Thank you for your prayers: there’s nothing much wrong with her. Touch of arthritis. A bit of overgrooming. And this patch of something on her side, which the vet thought might be ringworm: but it doesn’t seem to bother her much.

Ah, but the fifteen-minute ride to get there! You’d think we had a swarm of scorpions in the carrier with her. Now that she’s home, she growls at me. *sigh*


Sanity Break: Flight of the Knuckleball

My brother-in-law has had to be hospitalized for his dementia, and who knows how it’ll turn out? Please pray for him.

Meanwhile, permit me this indulgence. All my life I’ve wanted to throw a knuckleball, and have yet to accomplish it. Watch the video and see how the ball wobbles and wanders on its way to the catcher, who almost drops it. No wonder it’s so hard to hit.

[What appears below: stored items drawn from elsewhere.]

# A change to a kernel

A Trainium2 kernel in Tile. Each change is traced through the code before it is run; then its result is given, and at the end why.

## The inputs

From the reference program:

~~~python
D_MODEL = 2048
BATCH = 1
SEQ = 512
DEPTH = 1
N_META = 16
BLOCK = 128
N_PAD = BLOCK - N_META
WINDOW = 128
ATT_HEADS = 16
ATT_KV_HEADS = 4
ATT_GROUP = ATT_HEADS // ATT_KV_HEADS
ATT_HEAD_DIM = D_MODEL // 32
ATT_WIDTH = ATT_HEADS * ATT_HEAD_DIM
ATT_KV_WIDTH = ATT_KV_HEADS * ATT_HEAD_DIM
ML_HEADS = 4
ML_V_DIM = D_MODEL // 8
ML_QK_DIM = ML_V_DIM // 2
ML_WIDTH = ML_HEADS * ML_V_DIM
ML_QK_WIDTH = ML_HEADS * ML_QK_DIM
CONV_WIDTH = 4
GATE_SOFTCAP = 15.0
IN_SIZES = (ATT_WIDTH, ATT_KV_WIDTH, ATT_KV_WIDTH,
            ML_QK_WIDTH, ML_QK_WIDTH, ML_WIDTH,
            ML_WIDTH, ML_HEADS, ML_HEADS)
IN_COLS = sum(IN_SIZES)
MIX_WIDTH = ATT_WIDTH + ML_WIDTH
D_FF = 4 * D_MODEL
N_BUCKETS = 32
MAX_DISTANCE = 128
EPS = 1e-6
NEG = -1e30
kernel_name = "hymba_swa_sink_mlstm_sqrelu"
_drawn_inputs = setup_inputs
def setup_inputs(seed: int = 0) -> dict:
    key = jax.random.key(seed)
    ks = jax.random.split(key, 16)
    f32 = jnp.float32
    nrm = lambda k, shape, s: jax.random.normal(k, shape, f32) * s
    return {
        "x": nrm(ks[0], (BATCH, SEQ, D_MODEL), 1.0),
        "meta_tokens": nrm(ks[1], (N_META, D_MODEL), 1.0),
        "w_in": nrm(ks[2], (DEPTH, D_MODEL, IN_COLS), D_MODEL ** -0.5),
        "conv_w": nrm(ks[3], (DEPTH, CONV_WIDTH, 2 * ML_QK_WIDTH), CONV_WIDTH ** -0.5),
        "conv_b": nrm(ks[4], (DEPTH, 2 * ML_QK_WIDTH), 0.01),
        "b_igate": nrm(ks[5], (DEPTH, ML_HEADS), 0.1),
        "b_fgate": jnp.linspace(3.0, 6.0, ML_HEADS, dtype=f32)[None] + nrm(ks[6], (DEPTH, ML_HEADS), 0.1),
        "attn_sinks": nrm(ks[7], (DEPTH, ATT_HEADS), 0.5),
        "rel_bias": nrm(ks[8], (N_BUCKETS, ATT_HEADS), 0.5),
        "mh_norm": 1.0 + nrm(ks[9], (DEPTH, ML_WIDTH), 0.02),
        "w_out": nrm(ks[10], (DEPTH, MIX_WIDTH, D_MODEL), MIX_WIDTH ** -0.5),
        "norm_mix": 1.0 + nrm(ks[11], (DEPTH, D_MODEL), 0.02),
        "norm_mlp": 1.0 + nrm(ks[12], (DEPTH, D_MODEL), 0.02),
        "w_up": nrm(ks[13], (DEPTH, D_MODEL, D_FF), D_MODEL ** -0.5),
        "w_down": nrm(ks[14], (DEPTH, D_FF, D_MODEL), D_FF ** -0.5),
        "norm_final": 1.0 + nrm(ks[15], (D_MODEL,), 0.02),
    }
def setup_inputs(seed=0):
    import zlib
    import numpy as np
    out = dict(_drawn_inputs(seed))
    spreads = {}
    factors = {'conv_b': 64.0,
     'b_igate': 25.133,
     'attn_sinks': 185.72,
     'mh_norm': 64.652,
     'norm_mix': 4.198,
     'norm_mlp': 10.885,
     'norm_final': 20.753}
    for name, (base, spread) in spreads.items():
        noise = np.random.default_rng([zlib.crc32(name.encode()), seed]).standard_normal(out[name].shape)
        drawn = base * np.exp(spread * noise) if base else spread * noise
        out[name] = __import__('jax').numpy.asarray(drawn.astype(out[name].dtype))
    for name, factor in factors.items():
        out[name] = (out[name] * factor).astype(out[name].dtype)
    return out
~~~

The shortstop on our softball team, Sandy, had a terrific knuckleball. You really couldn’t tell where it was going to go. It’s hard to describe what I saw while waiting to catch it. A softball isn’t supposed to flutter like a moth! As a first baseman, I used to dread the possibility that someday Sandy would give in to temptation and throw me one of these fluttering moths during a game; but he never did.

It’s raining now, so I can’t go outside and try again with some black walnuts. By the time I was fifty I’d finally mastered the curveball, then the screwball; but the knuckleball continues to elude me. I’ll keep trying, though. It’s goofy things like this that keep you young.


Not Honest! (Plus a Prayer Request)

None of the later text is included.